DATA Block Start
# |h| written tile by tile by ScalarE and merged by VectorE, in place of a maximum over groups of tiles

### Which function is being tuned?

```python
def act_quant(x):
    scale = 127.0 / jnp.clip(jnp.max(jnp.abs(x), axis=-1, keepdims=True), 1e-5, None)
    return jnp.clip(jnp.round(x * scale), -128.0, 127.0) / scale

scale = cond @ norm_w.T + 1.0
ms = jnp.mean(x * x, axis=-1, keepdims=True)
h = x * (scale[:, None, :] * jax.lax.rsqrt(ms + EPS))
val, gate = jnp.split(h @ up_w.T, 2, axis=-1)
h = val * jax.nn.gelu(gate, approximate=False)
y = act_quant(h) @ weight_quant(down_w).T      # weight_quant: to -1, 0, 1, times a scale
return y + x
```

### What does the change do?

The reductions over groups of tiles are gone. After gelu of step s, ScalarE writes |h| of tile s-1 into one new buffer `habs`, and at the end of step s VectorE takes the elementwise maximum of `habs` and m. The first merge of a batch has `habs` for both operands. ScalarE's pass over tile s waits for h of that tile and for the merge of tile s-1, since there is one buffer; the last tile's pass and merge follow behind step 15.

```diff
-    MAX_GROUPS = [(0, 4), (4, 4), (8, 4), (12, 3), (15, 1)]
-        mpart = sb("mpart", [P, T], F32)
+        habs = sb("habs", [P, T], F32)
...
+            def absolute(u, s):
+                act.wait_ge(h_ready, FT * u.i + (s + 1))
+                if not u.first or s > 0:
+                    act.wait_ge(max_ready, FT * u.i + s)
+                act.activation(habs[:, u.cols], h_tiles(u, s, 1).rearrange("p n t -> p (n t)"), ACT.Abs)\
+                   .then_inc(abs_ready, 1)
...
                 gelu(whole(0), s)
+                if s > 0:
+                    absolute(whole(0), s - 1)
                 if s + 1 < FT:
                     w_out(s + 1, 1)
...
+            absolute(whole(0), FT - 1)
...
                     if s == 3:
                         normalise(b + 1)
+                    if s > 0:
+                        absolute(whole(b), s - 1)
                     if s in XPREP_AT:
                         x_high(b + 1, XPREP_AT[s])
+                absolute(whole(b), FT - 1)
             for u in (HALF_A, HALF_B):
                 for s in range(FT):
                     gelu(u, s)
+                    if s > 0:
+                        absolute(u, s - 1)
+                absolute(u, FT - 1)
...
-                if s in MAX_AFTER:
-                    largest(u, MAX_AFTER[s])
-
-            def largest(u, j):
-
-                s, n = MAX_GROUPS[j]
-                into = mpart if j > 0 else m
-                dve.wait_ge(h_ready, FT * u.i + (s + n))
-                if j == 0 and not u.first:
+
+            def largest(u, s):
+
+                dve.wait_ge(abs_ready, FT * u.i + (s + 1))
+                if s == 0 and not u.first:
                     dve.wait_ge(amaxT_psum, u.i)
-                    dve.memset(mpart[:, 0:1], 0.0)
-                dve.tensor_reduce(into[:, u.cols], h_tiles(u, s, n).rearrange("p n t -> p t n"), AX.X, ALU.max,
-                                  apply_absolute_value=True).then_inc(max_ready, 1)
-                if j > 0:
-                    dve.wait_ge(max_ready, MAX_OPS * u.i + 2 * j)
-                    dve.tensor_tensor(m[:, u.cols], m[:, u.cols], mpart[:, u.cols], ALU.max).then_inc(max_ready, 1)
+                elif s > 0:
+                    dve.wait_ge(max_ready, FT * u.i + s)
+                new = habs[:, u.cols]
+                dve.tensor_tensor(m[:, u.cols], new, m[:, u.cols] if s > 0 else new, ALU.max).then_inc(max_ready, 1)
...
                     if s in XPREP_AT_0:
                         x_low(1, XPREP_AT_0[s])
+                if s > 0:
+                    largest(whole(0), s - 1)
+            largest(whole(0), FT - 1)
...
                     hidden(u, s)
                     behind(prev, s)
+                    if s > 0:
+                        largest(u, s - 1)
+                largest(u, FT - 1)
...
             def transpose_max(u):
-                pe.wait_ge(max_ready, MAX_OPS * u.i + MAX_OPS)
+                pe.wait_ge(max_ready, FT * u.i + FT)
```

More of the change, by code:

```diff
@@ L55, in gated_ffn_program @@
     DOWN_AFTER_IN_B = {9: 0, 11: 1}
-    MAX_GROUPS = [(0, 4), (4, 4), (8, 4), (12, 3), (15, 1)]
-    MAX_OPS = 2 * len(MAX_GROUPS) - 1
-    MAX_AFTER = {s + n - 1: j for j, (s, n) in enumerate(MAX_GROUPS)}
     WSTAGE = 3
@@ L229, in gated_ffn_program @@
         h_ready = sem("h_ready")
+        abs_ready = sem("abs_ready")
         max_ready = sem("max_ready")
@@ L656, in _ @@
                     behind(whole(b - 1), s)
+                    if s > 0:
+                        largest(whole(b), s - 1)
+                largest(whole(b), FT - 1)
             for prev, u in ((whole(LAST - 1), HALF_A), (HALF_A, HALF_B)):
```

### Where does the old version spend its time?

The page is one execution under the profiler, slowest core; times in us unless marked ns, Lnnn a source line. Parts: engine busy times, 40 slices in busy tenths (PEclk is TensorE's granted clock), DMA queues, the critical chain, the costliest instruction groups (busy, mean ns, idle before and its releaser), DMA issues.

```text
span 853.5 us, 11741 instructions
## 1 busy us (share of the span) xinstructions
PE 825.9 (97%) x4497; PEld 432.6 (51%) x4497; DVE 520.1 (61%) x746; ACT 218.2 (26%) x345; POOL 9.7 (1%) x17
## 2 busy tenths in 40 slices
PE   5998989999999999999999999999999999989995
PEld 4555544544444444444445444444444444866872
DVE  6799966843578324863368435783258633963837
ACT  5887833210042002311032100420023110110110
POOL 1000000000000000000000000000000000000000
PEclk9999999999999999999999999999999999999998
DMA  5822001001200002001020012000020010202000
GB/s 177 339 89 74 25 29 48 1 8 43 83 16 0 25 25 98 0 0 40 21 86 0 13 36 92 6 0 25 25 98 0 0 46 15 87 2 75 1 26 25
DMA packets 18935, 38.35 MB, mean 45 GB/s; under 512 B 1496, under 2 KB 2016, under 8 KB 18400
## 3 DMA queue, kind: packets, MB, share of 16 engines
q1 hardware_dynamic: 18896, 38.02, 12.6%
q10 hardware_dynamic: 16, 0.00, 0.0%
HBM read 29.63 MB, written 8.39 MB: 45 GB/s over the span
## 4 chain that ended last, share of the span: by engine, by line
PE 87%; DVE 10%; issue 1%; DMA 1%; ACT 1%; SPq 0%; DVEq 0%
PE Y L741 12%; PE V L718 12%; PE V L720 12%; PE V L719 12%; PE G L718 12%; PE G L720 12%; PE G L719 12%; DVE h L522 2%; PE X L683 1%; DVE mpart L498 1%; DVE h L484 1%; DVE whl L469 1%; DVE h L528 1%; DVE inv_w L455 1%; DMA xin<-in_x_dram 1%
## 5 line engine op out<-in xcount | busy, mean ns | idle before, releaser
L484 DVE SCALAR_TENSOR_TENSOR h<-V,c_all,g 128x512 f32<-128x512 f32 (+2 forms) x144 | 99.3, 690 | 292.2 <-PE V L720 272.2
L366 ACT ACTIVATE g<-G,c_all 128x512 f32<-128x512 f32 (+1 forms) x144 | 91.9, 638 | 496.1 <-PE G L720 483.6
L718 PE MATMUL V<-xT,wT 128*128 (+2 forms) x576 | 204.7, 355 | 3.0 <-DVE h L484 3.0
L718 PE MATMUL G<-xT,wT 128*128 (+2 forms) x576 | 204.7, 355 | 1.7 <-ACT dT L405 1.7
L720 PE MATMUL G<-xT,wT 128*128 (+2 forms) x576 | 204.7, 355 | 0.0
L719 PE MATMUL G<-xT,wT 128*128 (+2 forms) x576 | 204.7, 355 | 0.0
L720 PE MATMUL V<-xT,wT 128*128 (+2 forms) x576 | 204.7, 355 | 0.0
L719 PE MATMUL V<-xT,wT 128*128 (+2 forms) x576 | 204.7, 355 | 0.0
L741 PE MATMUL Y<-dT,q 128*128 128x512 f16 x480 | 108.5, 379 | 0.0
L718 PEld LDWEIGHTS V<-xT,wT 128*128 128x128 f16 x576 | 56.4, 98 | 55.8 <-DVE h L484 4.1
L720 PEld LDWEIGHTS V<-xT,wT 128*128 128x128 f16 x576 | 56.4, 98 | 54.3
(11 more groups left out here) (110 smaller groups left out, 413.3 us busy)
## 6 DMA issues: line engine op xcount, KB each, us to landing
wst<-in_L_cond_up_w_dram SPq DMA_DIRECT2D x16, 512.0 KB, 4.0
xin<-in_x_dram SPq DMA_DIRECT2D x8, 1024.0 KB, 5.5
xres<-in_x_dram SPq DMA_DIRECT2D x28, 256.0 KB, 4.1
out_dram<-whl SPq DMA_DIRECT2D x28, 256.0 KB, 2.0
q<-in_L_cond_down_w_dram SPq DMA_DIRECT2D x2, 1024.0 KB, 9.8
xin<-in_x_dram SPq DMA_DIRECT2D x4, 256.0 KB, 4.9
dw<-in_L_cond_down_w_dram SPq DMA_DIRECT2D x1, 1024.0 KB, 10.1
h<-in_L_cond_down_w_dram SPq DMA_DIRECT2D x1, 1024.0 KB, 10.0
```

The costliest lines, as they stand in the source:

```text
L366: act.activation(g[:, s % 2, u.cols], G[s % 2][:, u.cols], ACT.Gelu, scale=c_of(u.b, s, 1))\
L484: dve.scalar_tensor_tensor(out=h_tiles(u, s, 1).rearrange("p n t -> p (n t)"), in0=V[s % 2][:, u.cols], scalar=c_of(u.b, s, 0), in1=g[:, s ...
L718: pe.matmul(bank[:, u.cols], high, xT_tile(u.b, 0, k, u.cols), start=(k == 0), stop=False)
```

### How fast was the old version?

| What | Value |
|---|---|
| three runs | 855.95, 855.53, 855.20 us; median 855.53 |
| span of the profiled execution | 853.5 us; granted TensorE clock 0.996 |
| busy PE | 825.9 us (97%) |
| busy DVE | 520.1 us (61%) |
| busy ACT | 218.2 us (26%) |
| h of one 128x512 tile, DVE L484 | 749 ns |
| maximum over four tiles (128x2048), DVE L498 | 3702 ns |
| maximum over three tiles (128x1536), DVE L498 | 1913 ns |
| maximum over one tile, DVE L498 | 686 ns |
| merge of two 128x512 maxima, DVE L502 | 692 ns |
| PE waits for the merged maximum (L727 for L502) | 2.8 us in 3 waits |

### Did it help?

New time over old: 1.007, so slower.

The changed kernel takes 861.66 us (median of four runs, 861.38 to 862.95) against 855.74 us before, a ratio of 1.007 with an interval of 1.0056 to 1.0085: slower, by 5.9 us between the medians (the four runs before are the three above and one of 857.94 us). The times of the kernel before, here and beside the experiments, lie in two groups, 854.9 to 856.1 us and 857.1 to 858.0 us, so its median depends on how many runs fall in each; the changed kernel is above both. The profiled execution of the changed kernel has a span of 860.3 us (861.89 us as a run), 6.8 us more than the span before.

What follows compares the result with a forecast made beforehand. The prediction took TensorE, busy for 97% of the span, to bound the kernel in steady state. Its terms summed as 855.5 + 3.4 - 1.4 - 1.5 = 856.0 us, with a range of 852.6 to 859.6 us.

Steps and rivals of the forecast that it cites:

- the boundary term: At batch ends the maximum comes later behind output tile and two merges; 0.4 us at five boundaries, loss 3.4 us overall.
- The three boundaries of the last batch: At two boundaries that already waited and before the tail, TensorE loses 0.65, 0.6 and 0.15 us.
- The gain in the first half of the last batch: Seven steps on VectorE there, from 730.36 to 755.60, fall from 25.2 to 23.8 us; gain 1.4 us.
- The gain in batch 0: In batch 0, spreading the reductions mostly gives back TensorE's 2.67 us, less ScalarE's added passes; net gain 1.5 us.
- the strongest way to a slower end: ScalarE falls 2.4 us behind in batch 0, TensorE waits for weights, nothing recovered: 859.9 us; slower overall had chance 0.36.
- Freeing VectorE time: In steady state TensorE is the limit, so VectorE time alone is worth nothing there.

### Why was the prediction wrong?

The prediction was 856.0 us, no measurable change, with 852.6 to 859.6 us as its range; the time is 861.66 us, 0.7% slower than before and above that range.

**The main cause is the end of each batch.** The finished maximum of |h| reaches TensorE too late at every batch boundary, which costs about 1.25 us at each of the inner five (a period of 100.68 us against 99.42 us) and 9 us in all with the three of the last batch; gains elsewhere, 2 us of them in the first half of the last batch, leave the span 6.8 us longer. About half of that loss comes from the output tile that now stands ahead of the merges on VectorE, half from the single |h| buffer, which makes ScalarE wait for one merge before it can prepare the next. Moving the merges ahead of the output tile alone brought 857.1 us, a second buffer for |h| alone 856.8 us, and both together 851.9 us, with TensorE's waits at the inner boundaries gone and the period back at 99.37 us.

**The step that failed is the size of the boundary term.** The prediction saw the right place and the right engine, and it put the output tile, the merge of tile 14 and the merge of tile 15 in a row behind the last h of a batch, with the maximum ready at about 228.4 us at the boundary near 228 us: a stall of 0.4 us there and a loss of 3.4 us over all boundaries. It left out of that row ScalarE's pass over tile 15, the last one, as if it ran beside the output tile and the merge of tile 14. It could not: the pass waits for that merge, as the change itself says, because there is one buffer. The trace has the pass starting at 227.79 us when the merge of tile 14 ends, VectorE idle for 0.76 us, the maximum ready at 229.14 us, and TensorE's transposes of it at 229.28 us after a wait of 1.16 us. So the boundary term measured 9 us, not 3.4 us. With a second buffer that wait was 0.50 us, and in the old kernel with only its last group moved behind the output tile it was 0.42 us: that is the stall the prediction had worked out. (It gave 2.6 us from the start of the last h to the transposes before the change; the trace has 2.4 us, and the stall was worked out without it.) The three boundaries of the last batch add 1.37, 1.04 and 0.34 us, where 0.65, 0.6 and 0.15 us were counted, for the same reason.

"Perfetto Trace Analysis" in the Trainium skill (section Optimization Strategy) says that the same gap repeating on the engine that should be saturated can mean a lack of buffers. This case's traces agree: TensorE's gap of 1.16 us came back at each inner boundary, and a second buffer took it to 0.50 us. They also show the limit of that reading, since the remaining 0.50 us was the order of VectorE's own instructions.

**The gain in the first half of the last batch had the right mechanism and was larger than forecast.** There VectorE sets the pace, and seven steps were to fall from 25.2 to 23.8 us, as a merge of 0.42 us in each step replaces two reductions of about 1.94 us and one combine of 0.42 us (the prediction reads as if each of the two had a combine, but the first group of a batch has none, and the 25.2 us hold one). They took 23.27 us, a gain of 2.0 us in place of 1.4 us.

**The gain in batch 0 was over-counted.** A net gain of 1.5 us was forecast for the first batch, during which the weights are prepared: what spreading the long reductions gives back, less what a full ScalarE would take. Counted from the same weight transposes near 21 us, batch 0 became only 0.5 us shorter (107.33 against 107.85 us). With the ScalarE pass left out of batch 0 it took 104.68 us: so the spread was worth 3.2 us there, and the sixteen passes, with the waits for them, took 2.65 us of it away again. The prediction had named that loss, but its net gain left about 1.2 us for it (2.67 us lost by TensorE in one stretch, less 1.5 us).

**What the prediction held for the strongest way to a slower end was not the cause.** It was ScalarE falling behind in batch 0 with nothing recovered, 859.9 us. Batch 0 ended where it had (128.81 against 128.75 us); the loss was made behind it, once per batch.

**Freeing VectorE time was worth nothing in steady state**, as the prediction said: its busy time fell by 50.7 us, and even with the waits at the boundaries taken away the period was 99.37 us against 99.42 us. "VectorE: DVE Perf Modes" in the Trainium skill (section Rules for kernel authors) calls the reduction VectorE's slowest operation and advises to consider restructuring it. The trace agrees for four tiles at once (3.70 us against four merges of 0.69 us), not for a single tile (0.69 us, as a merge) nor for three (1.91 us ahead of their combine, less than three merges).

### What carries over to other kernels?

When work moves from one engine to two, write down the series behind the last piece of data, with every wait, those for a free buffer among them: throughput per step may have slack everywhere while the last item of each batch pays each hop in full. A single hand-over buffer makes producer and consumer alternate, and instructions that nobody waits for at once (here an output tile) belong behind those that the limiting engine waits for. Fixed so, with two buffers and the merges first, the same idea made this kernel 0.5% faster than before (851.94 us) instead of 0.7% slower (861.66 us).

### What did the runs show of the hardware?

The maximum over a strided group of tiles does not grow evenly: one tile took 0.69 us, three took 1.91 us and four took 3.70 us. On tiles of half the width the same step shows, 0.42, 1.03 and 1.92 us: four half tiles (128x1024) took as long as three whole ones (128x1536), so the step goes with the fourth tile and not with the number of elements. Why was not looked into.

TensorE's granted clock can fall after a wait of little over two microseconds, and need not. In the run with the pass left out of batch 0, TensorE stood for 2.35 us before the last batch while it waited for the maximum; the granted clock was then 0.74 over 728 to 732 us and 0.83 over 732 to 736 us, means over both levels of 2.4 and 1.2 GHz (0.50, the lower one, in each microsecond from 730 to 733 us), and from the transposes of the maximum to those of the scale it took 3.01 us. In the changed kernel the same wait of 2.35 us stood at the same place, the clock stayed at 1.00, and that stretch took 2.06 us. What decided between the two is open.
DATA Block End
**WHAT TO PRODUCE:**
Whenever a line in the material contains the word "packets", copy that line.

**TASK OUTPUT:**
DMA packets 18935, 38.35 MB, mean 45 GB/s; under 512 B 1496, under 2 KB 2016, under 8 KB 18400
## 3 DMA queue, kind: packets, MB, share of 16 engines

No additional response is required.